The Empress of China earned its backers $30,727, for a return of a little more than 25 percent on their original investment—not nearly as much as they had hoped, but enough to make the voyage a financial success.17 Newspapers announced the ship’s return, and its cargo radiated outward from New York City to be sold in stores up and down the coast. One paper reported that since the ship “brought such articles as we generally import from Europe, a correspondent observes that it presages a future happy period of our being able to dispense with the burdensome and unnecessary traffic which heretofore we have carried on with Europe, to the great prejudice of our rising empire, and future happy prospects of solid greatness: And that whether or not the ship’s cargo be productive of those advantages to the owners, which their merits for the undertaking deserve, he conceives it will promote the welfare of the United States in general, by inspiring their citizens with emulation to equal, if not exceed, their mercantile rivals.” Just above this pronouncement, as if to highlight the significant break with the past symbolized by the Empress of China, there was a notice of a new book just published in London, titled, “The Prospect of a Reunion Between Great Britain and America, by an American Officer.”18 But such a reunion was not to be. America was getting back on its feet after the Revolution, and heading in new and profitable directions—the Empress of China’s voyage was proof of that.

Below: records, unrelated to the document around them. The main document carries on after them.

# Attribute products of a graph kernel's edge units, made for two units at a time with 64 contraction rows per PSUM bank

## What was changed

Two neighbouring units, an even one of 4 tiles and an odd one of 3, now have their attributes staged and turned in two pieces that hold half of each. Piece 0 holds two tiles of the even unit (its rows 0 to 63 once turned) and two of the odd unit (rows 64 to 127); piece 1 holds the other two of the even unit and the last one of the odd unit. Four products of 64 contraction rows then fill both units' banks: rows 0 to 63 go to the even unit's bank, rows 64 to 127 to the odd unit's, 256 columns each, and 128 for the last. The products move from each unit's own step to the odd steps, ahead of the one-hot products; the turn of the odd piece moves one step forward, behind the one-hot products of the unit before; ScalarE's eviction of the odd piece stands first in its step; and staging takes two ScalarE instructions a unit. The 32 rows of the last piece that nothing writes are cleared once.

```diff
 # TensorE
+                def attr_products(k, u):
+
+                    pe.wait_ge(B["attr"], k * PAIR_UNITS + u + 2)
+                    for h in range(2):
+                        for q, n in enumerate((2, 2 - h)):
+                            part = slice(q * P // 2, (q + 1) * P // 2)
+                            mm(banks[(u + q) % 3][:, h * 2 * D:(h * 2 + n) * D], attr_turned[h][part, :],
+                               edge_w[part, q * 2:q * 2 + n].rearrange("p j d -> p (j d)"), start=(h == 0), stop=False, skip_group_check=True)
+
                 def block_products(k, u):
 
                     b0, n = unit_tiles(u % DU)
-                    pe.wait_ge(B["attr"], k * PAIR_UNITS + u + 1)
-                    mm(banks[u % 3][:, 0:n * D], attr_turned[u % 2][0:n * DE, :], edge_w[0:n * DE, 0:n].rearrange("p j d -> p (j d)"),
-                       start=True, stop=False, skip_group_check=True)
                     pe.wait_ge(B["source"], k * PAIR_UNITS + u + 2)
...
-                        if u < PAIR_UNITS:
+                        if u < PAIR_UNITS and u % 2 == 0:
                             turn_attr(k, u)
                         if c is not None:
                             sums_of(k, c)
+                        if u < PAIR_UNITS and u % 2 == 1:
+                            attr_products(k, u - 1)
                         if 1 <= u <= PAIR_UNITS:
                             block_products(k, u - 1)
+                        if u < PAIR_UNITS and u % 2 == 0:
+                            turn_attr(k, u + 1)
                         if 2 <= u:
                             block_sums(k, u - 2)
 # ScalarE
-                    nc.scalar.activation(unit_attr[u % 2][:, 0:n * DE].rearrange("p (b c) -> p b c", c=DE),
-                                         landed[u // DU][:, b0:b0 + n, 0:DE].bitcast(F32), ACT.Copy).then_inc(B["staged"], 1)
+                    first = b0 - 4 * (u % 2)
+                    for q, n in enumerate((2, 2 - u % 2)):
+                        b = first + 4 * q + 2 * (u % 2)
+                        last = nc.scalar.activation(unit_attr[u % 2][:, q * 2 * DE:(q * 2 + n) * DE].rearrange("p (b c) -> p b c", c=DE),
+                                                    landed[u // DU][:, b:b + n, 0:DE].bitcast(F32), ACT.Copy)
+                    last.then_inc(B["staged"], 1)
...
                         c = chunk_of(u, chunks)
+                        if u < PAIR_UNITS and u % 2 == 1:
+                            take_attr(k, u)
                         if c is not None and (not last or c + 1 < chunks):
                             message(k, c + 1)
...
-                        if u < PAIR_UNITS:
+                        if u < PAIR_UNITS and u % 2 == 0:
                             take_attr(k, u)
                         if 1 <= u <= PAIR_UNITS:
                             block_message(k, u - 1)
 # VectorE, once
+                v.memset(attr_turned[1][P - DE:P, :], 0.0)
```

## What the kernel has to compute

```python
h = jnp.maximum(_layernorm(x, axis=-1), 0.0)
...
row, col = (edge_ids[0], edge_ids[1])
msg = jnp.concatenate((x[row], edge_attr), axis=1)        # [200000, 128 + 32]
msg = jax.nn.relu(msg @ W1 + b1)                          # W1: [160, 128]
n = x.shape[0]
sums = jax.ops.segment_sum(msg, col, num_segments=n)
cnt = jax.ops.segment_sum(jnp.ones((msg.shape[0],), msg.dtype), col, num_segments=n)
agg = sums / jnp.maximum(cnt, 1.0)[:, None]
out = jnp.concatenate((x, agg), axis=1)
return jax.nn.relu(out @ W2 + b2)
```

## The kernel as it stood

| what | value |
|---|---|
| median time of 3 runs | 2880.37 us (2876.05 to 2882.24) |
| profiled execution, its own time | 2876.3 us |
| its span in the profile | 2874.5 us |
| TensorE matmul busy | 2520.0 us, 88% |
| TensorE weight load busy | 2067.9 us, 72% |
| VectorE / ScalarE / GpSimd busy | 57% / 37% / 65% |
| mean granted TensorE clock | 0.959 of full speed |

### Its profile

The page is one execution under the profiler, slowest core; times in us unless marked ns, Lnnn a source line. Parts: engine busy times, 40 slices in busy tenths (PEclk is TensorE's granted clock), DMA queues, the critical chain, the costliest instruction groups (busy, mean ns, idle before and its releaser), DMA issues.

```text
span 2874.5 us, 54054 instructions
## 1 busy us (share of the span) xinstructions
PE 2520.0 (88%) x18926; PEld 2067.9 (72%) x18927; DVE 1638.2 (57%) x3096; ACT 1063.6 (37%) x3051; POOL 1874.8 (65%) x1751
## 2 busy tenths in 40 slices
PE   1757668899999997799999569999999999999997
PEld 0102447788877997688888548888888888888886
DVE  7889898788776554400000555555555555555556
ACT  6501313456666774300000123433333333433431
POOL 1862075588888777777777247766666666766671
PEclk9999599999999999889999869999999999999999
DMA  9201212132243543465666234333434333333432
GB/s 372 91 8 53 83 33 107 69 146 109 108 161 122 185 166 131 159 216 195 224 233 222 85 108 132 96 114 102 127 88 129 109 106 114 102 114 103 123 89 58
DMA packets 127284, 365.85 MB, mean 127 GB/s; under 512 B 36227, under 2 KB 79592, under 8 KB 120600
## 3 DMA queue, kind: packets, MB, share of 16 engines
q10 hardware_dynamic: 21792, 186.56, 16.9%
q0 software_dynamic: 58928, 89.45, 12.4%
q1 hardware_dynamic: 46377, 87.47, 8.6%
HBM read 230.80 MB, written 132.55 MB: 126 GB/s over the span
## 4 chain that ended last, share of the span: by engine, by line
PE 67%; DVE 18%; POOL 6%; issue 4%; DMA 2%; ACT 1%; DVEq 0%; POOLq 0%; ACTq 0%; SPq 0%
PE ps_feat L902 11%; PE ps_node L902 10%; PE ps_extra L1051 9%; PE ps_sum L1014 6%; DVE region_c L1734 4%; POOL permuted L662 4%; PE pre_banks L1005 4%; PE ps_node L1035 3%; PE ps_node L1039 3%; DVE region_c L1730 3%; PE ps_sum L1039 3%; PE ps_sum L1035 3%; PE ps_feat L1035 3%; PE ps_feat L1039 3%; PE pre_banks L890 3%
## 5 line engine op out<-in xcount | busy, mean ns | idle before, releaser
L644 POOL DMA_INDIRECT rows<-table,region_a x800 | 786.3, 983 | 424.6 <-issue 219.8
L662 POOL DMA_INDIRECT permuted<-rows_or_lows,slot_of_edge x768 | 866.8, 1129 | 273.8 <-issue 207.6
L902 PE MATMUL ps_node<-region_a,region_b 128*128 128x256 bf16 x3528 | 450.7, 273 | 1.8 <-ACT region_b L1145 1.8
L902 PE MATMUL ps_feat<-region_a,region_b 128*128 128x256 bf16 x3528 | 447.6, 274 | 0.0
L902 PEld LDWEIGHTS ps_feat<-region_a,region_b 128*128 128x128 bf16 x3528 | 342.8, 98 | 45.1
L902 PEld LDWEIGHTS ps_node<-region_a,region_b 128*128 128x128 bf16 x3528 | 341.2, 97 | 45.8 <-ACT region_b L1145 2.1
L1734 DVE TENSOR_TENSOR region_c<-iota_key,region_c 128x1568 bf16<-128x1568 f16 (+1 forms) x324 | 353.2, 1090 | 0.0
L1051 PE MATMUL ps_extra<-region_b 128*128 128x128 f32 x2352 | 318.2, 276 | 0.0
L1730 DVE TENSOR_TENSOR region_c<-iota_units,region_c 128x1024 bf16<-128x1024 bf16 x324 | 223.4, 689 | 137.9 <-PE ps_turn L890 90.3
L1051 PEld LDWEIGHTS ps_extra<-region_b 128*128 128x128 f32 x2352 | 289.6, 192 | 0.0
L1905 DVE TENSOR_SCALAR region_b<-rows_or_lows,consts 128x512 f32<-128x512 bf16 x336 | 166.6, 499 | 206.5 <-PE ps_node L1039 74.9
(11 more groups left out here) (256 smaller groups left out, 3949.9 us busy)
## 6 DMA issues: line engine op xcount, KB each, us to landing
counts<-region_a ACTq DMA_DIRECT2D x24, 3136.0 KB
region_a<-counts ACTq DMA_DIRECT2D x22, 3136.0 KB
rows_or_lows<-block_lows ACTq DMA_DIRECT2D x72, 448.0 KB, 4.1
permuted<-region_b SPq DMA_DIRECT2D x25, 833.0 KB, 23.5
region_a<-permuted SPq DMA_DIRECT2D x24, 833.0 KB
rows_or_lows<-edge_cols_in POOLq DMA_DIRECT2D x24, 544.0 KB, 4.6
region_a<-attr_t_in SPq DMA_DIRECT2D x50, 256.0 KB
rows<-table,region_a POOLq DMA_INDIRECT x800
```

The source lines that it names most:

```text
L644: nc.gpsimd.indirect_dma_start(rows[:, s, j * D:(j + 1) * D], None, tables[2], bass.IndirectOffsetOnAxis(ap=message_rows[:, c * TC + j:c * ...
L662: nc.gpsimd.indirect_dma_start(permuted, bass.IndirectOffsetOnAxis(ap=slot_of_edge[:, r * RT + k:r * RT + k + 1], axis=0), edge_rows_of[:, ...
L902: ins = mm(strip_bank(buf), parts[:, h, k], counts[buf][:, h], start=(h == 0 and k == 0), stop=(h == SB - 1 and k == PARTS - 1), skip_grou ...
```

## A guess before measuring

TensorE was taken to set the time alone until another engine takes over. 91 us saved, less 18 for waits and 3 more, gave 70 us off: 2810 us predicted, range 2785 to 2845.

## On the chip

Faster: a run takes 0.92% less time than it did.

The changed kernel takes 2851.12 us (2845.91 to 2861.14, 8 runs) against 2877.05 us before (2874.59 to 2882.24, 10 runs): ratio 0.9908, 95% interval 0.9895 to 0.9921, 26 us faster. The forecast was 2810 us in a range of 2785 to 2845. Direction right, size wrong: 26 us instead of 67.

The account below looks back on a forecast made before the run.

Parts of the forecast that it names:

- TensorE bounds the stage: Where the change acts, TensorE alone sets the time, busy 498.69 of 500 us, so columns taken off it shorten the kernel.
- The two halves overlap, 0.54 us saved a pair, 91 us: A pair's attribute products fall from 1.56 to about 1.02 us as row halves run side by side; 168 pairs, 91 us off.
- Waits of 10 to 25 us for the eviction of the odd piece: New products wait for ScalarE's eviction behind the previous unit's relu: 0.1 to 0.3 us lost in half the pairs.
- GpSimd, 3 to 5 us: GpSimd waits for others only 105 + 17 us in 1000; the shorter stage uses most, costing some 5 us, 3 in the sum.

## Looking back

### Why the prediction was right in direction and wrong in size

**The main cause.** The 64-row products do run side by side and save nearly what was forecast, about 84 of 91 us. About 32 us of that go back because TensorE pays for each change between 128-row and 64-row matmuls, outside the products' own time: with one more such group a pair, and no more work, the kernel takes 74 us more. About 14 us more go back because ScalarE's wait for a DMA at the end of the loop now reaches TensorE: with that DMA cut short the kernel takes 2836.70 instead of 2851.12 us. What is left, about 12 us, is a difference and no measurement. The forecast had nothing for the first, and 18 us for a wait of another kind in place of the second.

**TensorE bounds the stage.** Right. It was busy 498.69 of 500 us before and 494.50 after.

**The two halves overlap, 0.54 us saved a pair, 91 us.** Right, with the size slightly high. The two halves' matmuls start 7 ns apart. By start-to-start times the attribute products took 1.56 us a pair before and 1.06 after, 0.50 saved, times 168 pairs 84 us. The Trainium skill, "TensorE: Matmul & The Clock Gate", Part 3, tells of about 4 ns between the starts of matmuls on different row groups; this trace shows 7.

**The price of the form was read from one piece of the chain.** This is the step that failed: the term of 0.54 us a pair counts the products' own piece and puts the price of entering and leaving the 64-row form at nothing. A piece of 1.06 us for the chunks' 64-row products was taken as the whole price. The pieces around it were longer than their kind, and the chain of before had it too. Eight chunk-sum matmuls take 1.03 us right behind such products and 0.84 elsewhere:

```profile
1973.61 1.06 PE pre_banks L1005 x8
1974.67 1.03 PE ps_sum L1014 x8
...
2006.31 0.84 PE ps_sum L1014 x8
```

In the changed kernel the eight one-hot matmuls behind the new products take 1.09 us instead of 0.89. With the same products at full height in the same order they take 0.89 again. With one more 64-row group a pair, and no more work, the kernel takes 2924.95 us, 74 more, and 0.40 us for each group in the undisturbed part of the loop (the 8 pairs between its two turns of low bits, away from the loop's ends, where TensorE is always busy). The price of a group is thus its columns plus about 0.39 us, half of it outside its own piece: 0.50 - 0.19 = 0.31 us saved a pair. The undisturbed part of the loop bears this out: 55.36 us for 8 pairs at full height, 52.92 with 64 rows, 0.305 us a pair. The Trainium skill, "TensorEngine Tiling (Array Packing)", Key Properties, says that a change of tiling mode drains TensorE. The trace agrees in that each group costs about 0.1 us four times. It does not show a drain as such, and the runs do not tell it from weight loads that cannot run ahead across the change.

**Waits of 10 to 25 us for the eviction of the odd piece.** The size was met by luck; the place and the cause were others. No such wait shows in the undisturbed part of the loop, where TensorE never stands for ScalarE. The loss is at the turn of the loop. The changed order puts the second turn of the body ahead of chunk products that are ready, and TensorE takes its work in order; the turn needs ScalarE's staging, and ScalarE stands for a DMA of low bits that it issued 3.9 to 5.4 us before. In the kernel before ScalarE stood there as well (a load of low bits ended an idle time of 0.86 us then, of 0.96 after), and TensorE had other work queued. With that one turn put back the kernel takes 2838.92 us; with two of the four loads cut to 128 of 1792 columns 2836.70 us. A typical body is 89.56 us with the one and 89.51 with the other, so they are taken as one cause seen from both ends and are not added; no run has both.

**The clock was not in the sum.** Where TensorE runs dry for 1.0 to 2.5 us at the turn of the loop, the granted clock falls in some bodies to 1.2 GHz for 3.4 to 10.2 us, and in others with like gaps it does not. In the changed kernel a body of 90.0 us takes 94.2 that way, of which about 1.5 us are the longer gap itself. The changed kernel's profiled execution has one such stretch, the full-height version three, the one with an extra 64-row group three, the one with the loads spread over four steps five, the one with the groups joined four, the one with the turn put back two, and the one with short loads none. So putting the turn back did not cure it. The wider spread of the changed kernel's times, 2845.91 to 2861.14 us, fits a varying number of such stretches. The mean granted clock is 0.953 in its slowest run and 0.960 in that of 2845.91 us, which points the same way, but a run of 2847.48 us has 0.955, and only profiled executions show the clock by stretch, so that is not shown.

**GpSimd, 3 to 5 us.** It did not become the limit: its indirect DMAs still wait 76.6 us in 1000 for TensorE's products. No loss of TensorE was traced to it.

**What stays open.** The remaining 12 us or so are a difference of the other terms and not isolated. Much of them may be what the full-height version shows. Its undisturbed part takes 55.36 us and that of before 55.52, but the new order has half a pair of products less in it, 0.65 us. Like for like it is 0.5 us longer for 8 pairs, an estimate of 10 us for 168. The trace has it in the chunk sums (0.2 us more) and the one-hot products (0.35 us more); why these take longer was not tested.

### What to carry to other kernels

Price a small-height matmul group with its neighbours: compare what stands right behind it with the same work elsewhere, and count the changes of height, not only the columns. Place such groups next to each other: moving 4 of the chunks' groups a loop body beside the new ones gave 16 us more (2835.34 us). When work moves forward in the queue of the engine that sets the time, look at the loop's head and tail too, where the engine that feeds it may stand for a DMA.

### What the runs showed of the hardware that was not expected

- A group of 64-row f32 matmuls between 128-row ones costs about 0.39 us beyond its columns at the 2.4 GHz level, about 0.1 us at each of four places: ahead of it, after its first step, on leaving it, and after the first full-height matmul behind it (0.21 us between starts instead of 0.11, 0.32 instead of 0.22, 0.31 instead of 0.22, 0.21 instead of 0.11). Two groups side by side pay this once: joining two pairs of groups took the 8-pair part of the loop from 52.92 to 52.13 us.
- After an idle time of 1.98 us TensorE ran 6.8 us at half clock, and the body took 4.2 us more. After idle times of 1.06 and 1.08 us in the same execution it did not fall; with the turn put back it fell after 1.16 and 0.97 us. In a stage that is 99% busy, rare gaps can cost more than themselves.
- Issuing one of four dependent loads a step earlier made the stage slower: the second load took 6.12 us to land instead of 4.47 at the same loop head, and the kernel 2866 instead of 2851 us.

Less than a month after the Empress of China docked, a British gentleman residing in New York City wrote a letter to a friend back home, reflecting on the venture. “Among the many novelties which daily flow from the copious sources of fortune, none more singular . . . has presented itself here, than the arrival of the ship the Empress of China,” which had succeeded in bringing back the “golden fleece” in the form of Chinese goods. “This voyage . . . is an immense thing, and opens a vast resource to the United States.” But at the same time the correspondent realized that this success posed a serious threat to the European, and in particular the British, trade with China. “It strikes me as an event that should open the eyes of my native country to the real situation of this rising empire . . . as the great rival to Europe. . . . It has now opened the gates of the East, and the first beams of their morning have promised a splendid meridian to their commercial day.”19

This gentleman’s prescient musings eloquently captured the hope embodied in the Empress of China’s triumphant voyage. He wasn’t the only one who saw in the ship’s return the prospect for the dawning of a new “commercial day,” in which America would bid fair to compete with Britain, and all of Europe, for the riches of the East. As word of the Empress of China’s successful trip spread, a growing number of American merchants headed out to get their piece of the proverbial China pie.